The MSE, which is 588.62, represents the average squared difference between the model's predictions and the actual values in the test set. A lower MSE is better, indicating that the model's predictions are, on average, close to the true values.

The r2_score function calculates the R-squared, a measure of how well the model fits the data, ranging from 0 to 1. A higher R² (closer to 1) suggests a better fit, indicating that the model explains a larger proportion of the variance in the dependent variable.

      from sklearn.metrics import  r2_score
      r2 = r2_score(y_test, y_pred)
      print(f"R-squared: {r2}")

      ---Output---
      # R-squared: 0.958235319285963

The R-squared value of 0.958 indicates that the model explains approximately 95.8% of the variance in the data. This is a high R-squared, suggesting a good model fit to the test data.

XGBoost Regression

↪ 8. Predicting Close Price with generated input data

Create input data in the x_test range in the interval of 1, and predict the Close Price for each generated input data.

      X_grid = np.arange(X_test.values.min(), X_test.values.max())
      # Reshape the data into  a len(X_grid)*1 array, i.e. to make a column out of the X_grid values 
      X_grid = X_grid.reshape((len(X_grid), 1)) 
      # Compare the predicted Close Price with the actual Close Price using scatter plot. 
      plt.figure(figsize=(16,8))
      plt.title('XGBoost Regression')
      plt.xlabel('Prices')
      plt.ylabel('Close Price')
      plt.scatter(X, y, color = "blue")
      plt.scatter(X_grid, xgb.predict(X_grid), color = 'red')
      plt.show()

XGBoost Regression

↪ 9. Strengths and Weaknesses

Strengths

XGBoost is known for its exceptional performance in machine-learning. It often achieves state-of-the-art results due to its sophisticated boosting algorithm and regularization techniques.

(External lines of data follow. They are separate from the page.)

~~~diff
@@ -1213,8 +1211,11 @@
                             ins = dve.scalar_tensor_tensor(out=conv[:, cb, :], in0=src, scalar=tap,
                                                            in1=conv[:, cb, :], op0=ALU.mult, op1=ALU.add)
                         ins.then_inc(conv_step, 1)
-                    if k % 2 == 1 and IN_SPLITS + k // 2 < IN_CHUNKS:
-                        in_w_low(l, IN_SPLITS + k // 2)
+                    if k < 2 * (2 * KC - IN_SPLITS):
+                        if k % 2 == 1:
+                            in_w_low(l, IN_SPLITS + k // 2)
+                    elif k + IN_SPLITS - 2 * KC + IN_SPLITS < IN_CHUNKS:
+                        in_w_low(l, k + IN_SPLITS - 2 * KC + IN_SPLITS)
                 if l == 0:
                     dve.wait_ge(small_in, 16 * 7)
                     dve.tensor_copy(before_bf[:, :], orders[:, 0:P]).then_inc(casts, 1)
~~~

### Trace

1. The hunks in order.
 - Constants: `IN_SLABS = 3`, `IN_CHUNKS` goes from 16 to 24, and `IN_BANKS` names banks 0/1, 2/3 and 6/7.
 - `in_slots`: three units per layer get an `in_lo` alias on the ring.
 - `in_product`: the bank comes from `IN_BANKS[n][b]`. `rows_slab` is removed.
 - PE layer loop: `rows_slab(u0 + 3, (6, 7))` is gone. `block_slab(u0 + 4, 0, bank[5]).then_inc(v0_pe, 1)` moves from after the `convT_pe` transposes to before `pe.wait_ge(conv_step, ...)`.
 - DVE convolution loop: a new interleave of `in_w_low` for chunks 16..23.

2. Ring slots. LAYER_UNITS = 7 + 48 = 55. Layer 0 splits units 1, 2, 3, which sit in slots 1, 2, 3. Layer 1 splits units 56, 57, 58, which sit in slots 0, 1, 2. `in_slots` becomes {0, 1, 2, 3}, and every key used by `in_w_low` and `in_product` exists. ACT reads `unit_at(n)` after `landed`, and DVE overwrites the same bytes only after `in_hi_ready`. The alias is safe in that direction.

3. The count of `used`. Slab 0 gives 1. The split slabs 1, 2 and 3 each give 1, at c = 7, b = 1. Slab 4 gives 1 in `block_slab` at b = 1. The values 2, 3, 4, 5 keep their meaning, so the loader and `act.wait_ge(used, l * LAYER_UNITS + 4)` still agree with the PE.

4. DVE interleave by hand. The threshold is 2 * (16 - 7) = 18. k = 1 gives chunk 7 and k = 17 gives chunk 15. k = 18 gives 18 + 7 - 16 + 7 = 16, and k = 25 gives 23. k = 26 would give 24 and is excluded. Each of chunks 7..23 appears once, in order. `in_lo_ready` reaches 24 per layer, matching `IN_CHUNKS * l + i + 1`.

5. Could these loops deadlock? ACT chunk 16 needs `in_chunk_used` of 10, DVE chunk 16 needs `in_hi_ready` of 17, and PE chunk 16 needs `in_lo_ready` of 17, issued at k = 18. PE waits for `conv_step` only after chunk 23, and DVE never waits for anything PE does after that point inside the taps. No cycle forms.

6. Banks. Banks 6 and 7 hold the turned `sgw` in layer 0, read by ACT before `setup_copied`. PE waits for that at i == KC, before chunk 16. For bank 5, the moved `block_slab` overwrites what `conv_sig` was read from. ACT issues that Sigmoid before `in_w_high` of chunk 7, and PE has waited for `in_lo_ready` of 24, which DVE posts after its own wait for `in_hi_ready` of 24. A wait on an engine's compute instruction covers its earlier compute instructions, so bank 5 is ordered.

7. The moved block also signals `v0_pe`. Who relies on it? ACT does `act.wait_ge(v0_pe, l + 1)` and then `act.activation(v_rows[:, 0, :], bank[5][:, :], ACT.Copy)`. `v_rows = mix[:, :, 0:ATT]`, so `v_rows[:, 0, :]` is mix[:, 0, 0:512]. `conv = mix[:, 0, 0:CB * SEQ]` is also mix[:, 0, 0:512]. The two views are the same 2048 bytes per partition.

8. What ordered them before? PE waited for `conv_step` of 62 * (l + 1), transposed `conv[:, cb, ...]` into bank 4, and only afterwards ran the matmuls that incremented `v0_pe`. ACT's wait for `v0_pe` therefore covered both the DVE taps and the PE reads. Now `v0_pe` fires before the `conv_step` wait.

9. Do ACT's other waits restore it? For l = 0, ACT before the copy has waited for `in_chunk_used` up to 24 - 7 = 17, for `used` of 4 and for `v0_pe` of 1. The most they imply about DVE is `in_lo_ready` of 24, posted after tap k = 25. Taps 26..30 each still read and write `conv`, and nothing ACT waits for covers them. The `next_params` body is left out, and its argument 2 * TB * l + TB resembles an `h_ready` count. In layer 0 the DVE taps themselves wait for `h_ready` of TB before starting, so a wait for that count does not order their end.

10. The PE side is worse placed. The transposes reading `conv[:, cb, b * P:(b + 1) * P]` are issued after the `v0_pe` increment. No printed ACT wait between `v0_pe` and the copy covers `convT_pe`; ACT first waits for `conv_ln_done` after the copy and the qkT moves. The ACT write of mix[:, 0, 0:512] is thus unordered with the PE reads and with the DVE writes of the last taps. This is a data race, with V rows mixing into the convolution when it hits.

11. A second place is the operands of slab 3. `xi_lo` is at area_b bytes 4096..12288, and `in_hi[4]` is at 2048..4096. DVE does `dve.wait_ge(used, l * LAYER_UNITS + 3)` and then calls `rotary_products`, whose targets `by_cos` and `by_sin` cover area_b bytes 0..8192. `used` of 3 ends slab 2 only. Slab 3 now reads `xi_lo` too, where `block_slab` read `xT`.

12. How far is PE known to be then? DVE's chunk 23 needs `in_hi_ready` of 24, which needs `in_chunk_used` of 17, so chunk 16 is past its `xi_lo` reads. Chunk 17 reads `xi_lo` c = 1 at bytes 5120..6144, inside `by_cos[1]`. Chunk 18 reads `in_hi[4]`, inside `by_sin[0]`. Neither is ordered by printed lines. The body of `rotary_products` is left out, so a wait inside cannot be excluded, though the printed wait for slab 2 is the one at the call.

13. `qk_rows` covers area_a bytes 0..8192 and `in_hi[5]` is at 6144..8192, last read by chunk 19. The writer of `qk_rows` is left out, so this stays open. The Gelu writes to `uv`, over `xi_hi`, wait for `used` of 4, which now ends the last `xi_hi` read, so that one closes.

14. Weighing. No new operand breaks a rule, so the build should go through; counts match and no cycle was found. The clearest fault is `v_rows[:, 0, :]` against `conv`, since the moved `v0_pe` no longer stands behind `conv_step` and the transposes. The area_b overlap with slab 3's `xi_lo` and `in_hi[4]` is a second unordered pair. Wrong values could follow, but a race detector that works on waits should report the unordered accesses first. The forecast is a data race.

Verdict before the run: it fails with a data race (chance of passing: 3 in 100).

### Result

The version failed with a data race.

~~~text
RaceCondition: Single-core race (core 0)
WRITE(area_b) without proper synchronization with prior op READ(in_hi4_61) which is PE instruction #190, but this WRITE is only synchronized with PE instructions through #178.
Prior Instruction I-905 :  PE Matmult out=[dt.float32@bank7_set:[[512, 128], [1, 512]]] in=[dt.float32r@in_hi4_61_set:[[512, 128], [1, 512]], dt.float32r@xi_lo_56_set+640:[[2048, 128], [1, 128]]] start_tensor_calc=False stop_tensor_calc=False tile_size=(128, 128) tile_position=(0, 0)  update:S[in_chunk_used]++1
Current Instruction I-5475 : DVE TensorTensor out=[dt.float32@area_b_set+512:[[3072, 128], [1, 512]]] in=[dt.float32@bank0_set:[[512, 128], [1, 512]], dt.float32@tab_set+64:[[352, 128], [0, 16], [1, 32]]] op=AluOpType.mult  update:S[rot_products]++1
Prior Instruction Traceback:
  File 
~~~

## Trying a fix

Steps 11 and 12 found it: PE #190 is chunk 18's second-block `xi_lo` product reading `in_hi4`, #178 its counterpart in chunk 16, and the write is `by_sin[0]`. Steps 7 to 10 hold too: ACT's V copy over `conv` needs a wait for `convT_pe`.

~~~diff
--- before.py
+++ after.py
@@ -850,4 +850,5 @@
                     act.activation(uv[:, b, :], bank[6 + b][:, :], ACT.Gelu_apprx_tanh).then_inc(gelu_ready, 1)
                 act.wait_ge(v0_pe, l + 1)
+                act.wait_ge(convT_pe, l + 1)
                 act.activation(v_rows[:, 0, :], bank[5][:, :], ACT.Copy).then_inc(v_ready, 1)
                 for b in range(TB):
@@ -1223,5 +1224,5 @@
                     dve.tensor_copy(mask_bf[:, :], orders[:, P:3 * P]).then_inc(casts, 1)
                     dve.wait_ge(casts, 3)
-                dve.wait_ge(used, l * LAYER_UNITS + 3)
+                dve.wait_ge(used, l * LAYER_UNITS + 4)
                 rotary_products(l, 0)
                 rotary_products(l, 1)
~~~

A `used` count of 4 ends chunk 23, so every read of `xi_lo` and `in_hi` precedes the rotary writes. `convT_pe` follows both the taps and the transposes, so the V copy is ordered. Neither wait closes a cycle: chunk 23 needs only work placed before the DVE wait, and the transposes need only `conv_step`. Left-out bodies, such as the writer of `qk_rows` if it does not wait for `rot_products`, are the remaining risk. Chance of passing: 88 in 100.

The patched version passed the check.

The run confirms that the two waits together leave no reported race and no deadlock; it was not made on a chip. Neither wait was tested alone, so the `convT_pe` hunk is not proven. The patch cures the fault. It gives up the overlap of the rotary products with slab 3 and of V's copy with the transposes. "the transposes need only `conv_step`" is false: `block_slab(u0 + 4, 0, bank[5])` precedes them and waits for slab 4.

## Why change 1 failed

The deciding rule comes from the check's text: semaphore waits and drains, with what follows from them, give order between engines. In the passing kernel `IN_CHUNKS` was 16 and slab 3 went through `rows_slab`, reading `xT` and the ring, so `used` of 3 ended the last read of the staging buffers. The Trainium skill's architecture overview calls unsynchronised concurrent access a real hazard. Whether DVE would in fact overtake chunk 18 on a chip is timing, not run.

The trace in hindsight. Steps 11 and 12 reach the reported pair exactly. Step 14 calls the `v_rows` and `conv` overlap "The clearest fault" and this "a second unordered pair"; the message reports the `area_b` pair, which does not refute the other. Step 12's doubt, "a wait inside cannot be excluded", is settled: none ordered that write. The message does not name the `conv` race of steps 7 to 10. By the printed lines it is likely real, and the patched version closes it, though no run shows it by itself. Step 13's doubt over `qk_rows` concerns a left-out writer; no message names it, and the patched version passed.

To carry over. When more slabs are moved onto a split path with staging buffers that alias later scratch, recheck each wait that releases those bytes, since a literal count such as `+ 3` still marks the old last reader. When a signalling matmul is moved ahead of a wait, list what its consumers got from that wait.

It can effectively capture complex non-linear relationships within the data due to its tree-based structure and boosting approach.

It can automatically handle missing data, which is a significant benefit in real-world data scenarios.

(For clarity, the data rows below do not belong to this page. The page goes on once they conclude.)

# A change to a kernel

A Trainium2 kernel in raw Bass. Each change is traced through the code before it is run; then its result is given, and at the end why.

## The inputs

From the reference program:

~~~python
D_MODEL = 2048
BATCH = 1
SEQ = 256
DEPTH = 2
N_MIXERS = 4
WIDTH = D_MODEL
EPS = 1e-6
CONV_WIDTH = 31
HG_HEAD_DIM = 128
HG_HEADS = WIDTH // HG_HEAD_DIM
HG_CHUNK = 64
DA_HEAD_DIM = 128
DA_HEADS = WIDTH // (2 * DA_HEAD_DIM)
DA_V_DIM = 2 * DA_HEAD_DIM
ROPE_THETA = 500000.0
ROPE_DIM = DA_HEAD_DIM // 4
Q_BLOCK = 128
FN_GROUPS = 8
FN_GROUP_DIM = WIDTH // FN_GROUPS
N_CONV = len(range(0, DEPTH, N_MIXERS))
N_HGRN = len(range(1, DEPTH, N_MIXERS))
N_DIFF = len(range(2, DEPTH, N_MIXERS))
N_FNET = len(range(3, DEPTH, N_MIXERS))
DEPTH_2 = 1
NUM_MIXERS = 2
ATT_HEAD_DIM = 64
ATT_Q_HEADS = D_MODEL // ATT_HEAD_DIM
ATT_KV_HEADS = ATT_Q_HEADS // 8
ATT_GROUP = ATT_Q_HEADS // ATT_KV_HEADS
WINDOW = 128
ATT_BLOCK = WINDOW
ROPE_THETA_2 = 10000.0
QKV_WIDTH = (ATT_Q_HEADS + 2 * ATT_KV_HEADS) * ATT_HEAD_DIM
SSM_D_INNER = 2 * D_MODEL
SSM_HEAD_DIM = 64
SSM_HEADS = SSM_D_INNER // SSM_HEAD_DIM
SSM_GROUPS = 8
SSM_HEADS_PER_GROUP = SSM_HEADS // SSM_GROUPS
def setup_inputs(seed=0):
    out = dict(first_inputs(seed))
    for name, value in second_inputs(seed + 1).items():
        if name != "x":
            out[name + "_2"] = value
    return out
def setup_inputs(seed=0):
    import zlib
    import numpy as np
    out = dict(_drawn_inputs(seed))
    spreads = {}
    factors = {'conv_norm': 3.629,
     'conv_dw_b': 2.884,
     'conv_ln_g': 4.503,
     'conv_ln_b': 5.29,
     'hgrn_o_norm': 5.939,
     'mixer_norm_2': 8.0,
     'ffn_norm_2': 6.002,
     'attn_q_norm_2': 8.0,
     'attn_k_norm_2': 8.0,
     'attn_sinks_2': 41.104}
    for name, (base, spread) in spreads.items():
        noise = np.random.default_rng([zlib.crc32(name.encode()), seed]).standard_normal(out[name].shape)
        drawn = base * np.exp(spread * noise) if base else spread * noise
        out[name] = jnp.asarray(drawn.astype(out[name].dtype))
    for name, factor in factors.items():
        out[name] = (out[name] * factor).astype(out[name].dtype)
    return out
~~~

XGBoost is designed to be efficient and can handle large datasets due to its optimized implementation and parallel processing capabilities.

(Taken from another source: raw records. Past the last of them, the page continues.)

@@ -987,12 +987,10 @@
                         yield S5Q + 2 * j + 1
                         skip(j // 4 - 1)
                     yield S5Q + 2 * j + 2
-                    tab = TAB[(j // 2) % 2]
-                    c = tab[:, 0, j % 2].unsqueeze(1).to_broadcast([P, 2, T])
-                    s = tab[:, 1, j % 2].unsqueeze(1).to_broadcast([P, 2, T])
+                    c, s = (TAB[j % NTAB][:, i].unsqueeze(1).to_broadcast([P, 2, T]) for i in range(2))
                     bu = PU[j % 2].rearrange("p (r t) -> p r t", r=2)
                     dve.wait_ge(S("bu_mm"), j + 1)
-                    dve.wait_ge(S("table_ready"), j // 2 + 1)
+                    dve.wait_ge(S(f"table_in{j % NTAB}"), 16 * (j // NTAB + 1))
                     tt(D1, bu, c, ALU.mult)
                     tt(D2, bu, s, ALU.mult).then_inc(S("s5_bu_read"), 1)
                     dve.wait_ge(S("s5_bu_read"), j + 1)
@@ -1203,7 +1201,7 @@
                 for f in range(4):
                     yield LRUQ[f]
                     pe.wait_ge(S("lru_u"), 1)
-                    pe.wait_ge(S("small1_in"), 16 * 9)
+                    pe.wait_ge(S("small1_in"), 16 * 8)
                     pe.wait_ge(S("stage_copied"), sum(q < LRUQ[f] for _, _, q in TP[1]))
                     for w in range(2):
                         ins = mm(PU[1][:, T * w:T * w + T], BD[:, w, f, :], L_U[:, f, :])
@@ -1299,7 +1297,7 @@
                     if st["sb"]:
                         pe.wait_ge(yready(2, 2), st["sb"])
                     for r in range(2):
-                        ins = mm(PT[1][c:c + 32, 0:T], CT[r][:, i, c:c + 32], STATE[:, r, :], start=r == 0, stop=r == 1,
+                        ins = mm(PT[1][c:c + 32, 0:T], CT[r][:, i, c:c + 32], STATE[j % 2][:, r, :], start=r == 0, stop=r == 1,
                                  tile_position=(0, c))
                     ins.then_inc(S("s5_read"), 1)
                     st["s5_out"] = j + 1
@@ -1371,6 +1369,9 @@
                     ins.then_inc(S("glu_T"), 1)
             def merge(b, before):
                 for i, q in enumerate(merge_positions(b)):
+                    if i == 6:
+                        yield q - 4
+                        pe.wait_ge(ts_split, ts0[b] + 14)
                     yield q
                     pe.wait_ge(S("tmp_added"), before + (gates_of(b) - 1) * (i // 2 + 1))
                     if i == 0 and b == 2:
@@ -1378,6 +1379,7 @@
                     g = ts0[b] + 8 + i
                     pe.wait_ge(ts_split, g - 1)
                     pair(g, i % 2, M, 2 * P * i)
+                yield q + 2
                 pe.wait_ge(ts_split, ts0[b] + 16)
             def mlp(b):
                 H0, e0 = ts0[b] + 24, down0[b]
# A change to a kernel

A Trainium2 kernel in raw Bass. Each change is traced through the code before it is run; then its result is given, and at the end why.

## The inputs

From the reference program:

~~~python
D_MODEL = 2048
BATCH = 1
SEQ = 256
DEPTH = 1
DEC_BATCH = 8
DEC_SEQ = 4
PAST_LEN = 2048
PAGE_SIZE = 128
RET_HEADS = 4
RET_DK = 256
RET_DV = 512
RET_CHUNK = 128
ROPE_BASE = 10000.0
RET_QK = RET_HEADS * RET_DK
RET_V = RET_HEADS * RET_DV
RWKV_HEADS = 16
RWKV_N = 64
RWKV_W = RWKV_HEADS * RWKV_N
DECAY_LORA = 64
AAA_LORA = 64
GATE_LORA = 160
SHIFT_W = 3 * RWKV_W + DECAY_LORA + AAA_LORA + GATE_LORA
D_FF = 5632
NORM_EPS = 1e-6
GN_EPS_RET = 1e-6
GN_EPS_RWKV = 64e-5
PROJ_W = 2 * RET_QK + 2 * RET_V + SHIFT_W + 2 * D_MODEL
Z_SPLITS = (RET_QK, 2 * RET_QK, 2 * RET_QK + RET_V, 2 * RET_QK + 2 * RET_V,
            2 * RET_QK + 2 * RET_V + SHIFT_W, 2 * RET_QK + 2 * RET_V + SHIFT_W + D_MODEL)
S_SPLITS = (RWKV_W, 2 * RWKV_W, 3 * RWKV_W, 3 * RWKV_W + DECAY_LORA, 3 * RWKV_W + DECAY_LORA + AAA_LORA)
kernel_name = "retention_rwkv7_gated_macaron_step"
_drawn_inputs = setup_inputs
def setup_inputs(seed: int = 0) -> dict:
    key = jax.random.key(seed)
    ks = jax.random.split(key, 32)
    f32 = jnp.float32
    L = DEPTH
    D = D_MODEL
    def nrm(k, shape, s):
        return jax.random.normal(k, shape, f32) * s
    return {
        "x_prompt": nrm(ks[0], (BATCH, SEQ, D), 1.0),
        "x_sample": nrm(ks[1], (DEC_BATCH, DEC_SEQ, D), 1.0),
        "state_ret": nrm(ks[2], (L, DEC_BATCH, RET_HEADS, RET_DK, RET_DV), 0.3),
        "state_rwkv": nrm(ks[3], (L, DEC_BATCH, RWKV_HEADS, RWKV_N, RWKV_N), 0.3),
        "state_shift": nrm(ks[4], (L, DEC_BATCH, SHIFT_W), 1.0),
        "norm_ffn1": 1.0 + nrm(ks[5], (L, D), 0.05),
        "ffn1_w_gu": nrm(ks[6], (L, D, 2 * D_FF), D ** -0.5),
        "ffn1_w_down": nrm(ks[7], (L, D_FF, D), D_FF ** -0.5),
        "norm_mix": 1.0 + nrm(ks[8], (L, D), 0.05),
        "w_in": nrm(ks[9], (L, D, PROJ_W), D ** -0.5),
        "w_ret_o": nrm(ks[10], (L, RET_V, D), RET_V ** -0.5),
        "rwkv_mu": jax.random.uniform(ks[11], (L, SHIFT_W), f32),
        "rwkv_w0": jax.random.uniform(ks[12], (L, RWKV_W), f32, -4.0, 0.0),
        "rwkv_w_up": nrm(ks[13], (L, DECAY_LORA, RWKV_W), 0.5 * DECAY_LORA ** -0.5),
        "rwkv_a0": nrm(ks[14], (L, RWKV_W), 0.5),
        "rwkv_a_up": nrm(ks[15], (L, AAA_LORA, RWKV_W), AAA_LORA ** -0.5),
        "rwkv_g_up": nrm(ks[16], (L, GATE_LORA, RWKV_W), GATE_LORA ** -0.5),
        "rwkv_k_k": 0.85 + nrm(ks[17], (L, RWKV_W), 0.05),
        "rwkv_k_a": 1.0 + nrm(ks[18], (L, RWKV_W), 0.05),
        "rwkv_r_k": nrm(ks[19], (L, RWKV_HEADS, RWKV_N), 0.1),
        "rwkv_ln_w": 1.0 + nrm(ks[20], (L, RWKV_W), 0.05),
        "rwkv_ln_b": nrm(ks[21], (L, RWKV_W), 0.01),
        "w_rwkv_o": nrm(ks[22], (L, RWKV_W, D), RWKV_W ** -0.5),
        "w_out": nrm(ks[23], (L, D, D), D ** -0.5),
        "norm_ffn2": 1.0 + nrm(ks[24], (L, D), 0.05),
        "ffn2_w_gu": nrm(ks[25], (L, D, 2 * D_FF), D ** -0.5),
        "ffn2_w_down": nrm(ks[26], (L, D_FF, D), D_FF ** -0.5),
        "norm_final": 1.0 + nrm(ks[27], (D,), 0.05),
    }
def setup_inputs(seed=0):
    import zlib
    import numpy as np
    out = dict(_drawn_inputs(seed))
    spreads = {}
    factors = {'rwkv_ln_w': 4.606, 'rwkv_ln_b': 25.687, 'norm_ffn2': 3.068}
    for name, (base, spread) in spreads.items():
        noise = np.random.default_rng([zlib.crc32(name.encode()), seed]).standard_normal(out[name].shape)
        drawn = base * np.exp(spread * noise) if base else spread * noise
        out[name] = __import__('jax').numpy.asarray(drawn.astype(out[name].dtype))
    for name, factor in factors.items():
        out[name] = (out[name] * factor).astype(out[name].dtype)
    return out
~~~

Can be more robust to outliers compared to some other regression models because of its boosting nature and tree-based structure.

Weaknesses

XGBoost has many hyperparameters, which can make it challenging to tune and configure optimally for a given problem.

While scalable, training large XGBoost models can be computationally expensive and may require significant time and resources.

The tree-based nature of the model can make it difficult to interpret the predictions and understand why the model made certain decisions.

XGBoost requires all input features to be numerical; categorical features must be encoded before use.